「摘果」をしながら考えていること

困るのは、昔にあった忘れたい記憶ばかりが思い出されること。りんご畑の真ん中で、低い声で「あぁ〜。なんであんなことを…。」とうなだれる。

りんご畑で起こる、一番嫌なことの1つかもしれません。

お弁当のことしか考えられなくなることも

ただ、そんなしんどいことばかりではありません。友人たちが摘果のアルバイトに来てくれることがあるのですが、「もやもや考えていたことがなくなった。」と、何かが解決し、スッキリした顔で帰ってゆくのです。

「創造性が上がっている気がする。」と、そんなことを言われることもありました。

その現象は私の身にも起こるので、大変共感できます。数日、長ければ数ヶ月くらいダラダラ考えていたことについて、急にシンプルに感じられ、なぜか楽しげな解が浮かんでくるのです。

「あれば◯◯さんにお願いしよう。これは私がやる。そうすればこの面白そうなアイディアを実現できるのでは?」

そんな楽しい妄想がどんどん膨らんでいき、摘果をする手も早くなる。そういう時もあったりするのです。

「摘花」をしているとハシゴの上から畑全体を見渡せます

理由はよくわかりませんが、摘果に集中するのが良いのかもしれませんし、外での作業でリラックスできるのが良いのかもしれません。

いずれにせよ、このある種の快感が楽しみで摘果を続けているようなところもあります。

かといって、「何か良いことが思い浮かぶかも。

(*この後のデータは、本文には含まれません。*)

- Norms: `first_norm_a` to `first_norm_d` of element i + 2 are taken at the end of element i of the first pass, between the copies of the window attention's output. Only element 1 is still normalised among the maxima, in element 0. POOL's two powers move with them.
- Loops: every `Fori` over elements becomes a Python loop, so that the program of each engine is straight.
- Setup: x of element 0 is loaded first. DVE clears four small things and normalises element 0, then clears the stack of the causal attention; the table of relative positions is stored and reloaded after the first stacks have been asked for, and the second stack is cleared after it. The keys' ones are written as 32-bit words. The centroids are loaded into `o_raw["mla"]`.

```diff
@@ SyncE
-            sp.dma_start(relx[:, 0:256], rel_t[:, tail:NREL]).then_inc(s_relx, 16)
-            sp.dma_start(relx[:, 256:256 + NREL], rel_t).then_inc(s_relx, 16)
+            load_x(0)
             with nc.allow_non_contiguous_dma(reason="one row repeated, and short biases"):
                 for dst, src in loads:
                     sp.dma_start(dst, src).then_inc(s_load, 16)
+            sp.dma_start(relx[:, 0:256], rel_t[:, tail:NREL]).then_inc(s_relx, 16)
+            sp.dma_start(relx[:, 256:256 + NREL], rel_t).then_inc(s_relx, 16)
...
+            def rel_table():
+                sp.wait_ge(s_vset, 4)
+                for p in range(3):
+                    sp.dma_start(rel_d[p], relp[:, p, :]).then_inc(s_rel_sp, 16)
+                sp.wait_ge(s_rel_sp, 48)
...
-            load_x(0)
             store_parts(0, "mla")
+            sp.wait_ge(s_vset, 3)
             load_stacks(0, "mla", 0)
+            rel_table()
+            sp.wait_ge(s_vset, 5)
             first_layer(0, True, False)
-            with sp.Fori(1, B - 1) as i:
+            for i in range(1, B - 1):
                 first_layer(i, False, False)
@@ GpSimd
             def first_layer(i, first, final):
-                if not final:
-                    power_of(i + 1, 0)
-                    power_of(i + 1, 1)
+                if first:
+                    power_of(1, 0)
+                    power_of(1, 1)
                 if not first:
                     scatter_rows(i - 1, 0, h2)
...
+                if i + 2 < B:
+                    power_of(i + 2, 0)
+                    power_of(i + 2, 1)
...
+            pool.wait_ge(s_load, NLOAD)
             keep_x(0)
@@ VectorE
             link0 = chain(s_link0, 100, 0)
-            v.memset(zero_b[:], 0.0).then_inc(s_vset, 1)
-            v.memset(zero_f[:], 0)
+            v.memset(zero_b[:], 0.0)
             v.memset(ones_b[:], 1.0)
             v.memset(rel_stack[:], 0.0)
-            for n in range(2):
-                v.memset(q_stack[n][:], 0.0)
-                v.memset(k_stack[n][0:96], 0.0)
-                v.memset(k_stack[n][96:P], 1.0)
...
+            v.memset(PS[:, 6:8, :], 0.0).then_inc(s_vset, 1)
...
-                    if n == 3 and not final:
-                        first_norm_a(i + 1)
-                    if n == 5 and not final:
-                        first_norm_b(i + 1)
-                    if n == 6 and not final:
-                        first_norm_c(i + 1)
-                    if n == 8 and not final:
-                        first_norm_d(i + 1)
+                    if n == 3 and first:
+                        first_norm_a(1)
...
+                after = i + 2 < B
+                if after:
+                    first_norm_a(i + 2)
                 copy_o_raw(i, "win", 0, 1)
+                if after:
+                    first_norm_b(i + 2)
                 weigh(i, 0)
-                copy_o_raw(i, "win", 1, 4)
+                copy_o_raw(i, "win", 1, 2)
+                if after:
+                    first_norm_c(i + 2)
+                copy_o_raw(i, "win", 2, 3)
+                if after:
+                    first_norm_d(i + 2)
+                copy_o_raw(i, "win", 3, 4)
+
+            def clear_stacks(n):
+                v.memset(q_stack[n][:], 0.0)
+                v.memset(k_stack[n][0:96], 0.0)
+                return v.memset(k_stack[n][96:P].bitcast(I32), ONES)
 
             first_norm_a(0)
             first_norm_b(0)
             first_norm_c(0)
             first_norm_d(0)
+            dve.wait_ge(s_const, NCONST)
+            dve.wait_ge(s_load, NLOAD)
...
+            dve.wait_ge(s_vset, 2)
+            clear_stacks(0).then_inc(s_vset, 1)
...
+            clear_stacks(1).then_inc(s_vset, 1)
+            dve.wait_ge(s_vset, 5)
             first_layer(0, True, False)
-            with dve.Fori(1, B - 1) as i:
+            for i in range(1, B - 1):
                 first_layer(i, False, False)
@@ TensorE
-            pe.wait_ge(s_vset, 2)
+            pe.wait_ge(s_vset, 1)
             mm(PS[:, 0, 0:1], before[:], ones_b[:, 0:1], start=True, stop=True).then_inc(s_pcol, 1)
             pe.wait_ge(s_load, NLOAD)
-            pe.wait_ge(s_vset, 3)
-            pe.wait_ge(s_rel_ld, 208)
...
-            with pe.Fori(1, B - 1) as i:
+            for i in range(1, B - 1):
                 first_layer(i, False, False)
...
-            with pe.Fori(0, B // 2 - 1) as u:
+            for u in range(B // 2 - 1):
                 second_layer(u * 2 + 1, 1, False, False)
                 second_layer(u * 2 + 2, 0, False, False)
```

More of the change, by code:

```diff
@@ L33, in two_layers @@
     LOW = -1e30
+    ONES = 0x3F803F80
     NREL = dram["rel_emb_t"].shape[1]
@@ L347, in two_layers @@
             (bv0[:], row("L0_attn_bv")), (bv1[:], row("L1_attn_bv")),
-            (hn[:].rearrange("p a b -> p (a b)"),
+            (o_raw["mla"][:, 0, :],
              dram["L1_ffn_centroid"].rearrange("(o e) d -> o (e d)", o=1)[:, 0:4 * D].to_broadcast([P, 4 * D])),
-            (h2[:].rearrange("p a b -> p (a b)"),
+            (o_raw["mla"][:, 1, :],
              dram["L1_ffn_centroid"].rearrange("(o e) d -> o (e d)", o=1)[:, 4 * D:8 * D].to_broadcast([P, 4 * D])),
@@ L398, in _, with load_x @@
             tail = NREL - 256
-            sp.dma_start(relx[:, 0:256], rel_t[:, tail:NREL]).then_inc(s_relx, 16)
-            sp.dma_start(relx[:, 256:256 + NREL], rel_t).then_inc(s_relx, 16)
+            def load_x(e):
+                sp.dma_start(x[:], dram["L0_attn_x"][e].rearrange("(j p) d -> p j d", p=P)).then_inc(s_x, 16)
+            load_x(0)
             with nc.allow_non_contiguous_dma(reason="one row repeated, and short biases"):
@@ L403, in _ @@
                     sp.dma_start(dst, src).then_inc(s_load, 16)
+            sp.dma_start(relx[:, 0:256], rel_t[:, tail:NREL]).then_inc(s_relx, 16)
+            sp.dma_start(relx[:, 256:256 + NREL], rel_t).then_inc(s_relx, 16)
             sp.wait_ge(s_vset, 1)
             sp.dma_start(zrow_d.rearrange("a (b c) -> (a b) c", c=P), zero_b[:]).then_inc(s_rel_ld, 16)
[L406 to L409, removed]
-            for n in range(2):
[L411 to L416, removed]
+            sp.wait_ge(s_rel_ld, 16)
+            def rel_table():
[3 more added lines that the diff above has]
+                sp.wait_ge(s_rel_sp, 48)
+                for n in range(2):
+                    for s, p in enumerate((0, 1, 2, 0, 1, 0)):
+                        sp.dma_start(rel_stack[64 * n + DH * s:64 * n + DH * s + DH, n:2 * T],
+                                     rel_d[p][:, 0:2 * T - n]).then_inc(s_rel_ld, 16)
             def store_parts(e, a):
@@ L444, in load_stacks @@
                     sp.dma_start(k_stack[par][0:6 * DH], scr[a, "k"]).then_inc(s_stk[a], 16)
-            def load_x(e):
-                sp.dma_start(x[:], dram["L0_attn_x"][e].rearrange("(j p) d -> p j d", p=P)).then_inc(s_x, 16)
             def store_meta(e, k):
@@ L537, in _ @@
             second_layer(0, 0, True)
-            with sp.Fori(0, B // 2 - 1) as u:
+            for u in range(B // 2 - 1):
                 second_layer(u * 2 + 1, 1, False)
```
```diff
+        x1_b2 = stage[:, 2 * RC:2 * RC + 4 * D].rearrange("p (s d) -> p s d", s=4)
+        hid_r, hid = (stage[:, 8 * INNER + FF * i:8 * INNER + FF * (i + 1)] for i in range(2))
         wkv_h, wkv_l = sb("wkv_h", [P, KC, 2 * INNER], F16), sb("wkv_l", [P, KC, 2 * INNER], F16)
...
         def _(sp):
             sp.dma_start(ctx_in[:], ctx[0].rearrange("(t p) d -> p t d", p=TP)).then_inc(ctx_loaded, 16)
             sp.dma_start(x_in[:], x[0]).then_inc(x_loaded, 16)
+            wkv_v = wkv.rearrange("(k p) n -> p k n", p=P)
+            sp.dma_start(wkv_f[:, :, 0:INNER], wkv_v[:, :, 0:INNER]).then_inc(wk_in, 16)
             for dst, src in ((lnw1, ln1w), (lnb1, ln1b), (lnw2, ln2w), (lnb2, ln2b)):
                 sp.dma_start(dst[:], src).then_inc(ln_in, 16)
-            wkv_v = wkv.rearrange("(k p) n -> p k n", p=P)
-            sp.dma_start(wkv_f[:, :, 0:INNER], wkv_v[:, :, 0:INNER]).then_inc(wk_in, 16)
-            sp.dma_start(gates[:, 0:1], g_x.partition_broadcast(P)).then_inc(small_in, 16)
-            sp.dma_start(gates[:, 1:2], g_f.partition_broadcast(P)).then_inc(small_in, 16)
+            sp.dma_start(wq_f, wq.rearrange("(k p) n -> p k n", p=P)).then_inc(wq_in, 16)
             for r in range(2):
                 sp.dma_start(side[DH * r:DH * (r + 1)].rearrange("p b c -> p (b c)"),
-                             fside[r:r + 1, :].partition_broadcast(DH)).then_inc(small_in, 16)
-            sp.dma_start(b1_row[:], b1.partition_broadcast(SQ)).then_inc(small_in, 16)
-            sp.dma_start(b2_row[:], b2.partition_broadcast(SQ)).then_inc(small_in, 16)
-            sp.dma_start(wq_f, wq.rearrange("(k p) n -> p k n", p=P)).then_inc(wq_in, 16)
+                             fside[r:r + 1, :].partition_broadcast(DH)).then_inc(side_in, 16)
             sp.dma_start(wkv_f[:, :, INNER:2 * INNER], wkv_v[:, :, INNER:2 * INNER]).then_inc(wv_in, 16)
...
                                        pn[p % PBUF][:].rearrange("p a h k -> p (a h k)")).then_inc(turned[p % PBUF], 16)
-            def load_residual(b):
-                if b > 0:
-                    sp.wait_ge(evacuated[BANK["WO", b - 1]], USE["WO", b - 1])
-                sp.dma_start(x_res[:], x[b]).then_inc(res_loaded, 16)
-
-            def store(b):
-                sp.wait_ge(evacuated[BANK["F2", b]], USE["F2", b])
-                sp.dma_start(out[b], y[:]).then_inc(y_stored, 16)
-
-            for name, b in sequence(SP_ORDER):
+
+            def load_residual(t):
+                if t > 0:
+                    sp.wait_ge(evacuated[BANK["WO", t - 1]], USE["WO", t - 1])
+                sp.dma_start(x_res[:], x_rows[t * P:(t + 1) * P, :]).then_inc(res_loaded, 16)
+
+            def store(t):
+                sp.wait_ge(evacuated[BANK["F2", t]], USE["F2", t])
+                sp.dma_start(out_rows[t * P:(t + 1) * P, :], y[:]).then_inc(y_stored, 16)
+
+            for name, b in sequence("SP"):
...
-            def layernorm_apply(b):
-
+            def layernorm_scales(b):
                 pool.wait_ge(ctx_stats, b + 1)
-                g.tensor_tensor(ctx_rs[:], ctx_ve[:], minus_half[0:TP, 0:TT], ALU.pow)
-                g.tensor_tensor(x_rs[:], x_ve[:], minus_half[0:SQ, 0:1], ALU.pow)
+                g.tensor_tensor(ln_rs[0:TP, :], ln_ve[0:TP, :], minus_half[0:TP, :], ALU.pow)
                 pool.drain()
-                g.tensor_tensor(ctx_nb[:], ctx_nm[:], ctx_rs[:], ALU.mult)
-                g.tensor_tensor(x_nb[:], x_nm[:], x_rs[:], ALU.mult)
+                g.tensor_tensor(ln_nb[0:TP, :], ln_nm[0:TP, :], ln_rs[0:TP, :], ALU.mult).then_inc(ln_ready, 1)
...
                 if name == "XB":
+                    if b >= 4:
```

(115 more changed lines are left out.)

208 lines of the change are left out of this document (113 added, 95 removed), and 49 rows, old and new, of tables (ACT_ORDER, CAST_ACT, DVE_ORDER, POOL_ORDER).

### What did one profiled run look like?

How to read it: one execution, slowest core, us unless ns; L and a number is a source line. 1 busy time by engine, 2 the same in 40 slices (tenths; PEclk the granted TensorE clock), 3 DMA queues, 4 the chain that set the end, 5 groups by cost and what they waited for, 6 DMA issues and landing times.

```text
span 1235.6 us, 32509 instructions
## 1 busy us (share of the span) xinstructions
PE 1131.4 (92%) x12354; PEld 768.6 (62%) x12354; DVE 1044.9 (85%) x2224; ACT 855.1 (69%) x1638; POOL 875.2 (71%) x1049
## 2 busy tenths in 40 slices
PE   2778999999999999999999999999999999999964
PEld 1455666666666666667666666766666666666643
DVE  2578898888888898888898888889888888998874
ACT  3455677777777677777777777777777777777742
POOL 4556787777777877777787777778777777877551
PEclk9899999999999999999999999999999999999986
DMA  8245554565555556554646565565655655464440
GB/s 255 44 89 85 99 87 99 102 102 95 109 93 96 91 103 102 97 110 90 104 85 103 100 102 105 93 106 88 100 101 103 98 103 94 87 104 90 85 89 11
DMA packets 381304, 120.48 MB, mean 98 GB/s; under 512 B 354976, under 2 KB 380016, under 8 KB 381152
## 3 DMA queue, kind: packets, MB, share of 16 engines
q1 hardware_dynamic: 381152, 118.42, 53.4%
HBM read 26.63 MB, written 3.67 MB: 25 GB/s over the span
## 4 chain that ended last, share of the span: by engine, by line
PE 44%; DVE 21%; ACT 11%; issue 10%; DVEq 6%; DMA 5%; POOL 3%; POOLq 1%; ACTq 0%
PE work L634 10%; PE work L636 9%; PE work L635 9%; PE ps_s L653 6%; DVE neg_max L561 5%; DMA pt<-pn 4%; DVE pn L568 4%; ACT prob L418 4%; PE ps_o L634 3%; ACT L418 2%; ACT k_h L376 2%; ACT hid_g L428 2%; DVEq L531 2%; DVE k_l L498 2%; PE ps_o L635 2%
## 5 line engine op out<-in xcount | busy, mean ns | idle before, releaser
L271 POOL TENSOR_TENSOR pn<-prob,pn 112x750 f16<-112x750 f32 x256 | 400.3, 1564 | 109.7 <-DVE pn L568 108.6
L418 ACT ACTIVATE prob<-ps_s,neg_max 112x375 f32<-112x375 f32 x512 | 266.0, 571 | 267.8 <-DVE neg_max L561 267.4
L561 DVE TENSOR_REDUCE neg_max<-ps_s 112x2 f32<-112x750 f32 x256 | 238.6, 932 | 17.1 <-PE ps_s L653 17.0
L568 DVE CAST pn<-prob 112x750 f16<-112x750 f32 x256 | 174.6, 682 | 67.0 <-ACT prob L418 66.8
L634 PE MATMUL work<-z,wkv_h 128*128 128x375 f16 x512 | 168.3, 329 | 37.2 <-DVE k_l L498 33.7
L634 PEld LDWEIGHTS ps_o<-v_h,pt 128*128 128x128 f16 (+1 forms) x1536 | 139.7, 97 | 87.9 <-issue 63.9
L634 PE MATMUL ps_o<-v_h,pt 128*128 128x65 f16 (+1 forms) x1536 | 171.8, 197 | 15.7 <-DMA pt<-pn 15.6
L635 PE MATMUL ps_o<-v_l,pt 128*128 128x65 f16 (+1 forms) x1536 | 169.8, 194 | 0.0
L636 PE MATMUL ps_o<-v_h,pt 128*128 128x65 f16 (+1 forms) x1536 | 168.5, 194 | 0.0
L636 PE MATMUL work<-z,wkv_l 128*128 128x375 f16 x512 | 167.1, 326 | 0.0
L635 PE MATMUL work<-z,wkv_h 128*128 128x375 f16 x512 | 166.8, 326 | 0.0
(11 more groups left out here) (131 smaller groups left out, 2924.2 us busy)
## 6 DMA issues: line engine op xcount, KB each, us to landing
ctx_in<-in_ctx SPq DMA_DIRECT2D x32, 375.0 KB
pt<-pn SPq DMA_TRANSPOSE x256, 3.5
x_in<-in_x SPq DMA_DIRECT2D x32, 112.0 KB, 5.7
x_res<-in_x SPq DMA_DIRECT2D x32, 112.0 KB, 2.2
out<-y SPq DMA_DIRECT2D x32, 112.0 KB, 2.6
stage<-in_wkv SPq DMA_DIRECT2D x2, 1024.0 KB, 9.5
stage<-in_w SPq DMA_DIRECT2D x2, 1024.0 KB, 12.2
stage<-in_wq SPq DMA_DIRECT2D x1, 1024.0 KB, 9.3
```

」という期待感を持って作業すると、特に何も思い浮かばなかったりもします笑 コントロールはできないのです。そういう時は、ラジオを流したりもします。そうしてまた摘果に集中するのです。

小さいりんごの実

みんながみんな、摘果をして同じような結果に落ち着くわけではないでしょう。ただ、どうなるかはやってみないとわかりません。

気軽に行けるりんご畑もゼロではないので、気になる方はぜひりんご畑に足を運んでみてください。そして可能だったら、「摘果」に没頭してみてください。